Module 5: Combining SAS Data Sets Flashcards
What are the two phases of data step processing?
1) Compilation phase
2) Execution phase
What happens during the compilaion phase?
1)Each statements within the data step are scanned for syntax errors
2)SAS identifies the type and length of each variable and creates a descriptor portion
3)Sets up Program Data Vector (PDV) with one row for 1 observation
What does the Program Data Vector (PDV) contain?
- all variables in the source data
- all variables created in the data step statements
- automatic variables (helps count when sas moves on to next variable)
What happends during the execution phase?
1) creates variables and sets all values to missing
2) Fills with source varaible from the 1st observation
3) Continues until all variables are filled
4) After its executed, moves on to the next observation
What happens when you stack two(+) data sets?
Stacks data on top of one another. For same variables, but different observations
Write the syntax to create permanent variables after merging or stacking data.
data name;
set data1 (in=a) data2 (in=b);
indataa = a;
indatab=b;
run;
T/F: An error message appears when trying to merge/stack variables with different lengths.

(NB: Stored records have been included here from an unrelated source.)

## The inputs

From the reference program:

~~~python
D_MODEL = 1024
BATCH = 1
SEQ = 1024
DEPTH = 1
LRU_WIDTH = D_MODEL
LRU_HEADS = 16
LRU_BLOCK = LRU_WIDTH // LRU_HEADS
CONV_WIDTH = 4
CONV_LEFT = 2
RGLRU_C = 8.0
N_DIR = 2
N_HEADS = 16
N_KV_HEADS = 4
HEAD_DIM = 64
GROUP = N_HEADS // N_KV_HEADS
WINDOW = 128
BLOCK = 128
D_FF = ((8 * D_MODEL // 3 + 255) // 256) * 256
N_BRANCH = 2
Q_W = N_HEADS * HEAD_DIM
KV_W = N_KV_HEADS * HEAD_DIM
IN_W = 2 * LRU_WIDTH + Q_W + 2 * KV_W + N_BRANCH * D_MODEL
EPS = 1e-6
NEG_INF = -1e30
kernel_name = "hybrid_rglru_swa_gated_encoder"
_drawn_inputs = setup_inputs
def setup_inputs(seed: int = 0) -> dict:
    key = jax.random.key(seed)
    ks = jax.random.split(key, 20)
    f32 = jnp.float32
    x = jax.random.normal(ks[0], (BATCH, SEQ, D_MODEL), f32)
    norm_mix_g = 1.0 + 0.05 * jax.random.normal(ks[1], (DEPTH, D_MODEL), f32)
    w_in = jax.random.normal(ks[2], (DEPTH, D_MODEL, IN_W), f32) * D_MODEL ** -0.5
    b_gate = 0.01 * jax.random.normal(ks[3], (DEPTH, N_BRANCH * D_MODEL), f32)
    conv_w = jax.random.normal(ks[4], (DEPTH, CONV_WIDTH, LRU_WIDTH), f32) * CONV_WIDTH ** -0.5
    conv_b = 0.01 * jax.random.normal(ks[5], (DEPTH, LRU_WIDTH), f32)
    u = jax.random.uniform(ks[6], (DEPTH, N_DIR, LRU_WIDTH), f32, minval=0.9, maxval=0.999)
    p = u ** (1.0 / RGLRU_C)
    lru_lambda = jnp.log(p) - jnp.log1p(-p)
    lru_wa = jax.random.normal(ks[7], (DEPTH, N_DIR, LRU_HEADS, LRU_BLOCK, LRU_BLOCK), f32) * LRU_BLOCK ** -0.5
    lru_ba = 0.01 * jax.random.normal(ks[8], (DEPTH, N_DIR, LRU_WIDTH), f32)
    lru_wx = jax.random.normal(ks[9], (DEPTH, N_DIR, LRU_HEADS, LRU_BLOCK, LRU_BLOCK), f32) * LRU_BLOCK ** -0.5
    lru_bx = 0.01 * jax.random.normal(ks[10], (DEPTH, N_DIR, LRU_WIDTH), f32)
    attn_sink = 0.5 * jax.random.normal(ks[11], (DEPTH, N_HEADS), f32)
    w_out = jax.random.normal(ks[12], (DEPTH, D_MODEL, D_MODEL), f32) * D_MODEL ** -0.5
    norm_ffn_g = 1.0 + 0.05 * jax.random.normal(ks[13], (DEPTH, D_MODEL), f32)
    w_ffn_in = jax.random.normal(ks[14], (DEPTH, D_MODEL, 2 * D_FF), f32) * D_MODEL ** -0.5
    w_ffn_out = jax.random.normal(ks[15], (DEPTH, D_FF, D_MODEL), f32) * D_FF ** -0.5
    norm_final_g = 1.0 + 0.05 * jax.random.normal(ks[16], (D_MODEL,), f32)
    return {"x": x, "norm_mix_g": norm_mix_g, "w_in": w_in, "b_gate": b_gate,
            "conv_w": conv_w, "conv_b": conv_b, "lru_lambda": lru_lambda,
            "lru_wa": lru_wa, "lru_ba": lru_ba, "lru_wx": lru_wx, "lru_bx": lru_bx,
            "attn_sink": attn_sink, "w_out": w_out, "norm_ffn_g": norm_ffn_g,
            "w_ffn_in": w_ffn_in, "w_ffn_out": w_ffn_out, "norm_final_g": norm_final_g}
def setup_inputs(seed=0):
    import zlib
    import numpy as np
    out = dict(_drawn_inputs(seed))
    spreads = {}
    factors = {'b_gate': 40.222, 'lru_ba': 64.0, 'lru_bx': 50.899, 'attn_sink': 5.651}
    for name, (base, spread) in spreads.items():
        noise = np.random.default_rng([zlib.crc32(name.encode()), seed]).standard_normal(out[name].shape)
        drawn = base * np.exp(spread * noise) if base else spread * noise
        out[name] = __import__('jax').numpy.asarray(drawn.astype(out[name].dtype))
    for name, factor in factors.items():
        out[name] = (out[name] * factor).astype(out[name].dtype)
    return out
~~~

True: It warns you of possible truncation in the log
When merging or stacking variables, what properties of variables do you have to keep in mind?
1) length of variables
2) variable type
What step do you have to do before a merge?
Sort your data by a key (variable they both have in common)

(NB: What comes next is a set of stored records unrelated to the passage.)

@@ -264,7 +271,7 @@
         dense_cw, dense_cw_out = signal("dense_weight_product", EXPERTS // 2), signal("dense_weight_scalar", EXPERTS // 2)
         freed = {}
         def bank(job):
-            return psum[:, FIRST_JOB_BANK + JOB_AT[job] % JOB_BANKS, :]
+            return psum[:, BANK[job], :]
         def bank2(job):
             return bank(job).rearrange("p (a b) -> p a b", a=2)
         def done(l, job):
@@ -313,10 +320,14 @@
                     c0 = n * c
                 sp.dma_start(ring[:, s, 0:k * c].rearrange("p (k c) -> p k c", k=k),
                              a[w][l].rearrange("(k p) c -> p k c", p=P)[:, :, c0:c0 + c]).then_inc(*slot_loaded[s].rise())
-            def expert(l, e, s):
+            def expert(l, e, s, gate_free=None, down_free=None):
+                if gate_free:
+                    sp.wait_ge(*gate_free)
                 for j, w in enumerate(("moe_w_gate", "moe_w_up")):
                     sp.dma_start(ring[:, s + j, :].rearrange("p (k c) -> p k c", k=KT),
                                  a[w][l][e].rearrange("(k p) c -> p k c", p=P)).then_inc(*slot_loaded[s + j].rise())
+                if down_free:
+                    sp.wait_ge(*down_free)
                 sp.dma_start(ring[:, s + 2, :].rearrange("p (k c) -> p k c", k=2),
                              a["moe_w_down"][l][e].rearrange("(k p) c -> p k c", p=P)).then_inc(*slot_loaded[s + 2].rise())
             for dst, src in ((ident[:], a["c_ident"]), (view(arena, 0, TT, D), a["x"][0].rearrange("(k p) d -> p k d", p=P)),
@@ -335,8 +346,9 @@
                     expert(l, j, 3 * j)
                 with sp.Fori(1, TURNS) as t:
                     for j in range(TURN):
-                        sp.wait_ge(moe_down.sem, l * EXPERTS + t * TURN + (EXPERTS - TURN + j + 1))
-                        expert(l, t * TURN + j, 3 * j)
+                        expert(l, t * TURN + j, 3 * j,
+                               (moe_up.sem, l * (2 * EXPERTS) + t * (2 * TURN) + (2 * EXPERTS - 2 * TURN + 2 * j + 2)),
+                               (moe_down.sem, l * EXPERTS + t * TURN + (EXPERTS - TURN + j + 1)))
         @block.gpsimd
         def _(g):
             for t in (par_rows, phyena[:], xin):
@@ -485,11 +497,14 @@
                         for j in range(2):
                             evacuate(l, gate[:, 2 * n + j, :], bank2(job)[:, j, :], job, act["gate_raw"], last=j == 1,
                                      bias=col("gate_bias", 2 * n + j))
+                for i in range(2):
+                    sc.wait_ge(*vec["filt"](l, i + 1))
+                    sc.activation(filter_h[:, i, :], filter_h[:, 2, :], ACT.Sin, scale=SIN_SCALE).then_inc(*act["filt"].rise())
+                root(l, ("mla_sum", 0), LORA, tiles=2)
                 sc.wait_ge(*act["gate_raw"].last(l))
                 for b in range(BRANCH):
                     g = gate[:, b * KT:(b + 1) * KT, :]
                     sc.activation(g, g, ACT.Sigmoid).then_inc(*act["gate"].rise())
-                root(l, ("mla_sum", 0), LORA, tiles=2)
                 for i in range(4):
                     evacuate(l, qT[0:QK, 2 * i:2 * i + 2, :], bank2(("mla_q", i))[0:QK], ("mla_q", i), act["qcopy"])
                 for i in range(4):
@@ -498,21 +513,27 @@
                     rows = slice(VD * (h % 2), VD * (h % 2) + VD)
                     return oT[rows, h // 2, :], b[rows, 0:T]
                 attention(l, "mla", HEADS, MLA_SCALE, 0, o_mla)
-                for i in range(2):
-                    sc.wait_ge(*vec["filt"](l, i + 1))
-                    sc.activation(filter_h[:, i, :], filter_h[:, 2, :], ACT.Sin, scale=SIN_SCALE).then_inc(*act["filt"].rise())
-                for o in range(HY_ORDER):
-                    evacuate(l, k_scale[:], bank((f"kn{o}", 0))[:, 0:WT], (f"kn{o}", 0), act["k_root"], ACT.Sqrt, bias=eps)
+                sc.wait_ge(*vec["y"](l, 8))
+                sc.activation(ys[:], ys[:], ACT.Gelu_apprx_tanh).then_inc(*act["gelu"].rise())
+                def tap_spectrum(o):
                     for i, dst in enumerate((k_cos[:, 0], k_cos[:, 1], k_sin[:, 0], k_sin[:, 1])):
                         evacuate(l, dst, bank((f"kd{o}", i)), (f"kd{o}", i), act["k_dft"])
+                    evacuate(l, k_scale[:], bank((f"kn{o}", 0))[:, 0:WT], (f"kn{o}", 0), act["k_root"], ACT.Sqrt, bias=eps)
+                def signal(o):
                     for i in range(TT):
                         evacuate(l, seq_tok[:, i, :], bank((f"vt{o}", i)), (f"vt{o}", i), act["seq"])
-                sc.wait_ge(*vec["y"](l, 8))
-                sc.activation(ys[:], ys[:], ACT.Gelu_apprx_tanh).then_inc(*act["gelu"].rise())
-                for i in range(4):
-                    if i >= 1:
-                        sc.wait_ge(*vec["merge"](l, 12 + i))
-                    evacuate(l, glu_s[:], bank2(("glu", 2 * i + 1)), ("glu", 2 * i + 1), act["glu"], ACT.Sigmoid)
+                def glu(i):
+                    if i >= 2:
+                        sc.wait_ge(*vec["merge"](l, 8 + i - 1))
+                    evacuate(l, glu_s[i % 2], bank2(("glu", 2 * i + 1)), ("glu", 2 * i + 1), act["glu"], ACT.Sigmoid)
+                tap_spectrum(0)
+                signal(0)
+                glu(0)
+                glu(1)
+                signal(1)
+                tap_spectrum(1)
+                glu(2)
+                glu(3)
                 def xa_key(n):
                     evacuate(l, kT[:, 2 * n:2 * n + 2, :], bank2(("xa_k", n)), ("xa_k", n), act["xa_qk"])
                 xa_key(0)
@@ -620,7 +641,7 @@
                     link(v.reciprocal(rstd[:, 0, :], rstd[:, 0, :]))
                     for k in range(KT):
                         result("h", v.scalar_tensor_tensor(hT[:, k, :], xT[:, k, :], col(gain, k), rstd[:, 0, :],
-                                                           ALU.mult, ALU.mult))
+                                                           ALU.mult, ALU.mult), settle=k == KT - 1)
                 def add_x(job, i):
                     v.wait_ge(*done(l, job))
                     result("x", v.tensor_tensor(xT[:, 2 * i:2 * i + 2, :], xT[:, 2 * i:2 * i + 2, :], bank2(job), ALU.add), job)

T/F: Sort is automatically set to descending.
False: Set to ascending, need to specify descending for variables
What happens when you merge data sets that have more than one variables in common other than the BY variables?

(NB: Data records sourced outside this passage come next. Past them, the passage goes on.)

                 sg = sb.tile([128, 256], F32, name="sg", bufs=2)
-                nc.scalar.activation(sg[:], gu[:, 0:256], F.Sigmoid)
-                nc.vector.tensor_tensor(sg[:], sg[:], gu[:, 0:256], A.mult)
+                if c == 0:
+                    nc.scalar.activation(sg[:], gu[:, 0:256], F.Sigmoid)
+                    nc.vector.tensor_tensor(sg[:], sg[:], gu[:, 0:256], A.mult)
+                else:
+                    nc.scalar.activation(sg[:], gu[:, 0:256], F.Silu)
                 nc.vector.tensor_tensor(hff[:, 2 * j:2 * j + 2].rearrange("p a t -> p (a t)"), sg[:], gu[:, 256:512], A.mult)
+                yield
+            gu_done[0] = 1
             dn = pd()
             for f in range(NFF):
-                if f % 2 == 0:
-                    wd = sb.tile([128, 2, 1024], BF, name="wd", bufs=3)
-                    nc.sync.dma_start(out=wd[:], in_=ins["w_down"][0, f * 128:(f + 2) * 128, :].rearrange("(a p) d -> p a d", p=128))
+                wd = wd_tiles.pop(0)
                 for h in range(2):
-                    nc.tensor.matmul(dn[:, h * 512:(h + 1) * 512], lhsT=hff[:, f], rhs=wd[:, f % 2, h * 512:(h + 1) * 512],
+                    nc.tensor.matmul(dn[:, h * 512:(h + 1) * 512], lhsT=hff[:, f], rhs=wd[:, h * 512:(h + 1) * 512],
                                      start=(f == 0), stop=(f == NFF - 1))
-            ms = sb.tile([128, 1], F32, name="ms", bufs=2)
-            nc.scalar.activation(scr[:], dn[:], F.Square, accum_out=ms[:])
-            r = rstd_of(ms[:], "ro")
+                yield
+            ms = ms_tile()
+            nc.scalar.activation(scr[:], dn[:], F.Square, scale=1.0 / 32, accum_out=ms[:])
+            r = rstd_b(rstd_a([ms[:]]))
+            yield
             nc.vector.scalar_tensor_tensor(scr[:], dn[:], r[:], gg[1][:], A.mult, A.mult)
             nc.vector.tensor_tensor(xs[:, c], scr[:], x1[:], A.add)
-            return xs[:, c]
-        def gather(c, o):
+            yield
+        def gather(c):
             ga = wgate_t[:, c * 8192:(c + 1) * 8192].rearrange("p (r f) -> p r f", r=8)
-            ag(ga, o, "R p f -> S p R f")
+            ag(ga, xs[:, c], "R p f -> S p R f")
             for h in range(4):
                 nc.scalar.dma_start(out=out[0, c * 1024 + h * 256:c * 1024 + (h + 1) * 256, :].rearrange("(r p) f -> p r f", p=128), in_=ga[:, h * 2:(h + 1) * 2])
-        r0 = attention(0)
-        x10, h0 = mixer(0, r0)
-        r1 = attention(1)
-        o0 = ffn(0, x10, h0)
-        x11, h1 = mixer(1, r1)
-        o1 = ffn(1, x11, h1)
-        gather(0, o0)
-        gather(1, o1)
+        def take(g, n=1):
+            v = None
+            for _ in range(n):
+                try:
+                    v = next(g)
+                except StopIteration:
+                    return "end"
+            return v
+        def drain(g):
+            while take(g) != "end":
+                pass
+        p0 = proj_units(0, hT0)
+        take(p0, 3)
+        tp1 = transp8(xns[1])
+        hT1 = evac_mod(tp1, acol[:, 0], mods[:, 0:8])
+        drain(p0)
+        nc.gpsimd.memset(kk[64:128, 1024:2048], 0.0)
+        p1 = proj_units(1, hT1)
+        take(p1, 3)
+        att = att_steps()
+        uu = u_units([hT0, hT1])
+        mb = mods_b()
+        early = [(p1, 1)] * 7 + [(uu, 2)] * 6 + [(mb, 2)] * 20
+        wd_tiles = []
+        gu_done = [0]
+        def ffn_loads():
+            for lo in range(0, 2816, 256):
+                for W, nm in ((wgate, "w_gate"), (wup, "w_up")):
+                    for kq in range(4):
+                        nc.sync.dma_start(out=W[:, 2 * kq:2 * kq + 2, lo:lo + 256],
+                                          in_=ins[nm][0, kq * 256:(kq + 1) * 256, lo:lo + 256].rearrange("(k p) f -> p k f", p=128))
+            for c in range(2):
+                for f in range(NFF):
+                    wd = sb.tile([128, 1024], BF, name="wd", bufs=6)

SAS keeps the variable form the LAST input datafile
Given the following code, order which code gets executed first.
data check2;
set one;
keep x z;
rename x =firstname;
run;
1) runs keep statement first
2) renames x variable
T/F: The rename statement is always “executed” after the drop/keep statement.
True
T/F: Given the following code, x and y are outputs for three1 and…
data three1(keep=x y);
set one;
run;
no other variables are stored in the PDV memory
False: Other variables from data one are stored in PDV memory for this data step
T/F: Given the following code, the renamed variables are stored in…
data five3;
set two (rename=(a=group1 b=group2));
run;
the PDV.
True: It is renamed as it is read into the PDV.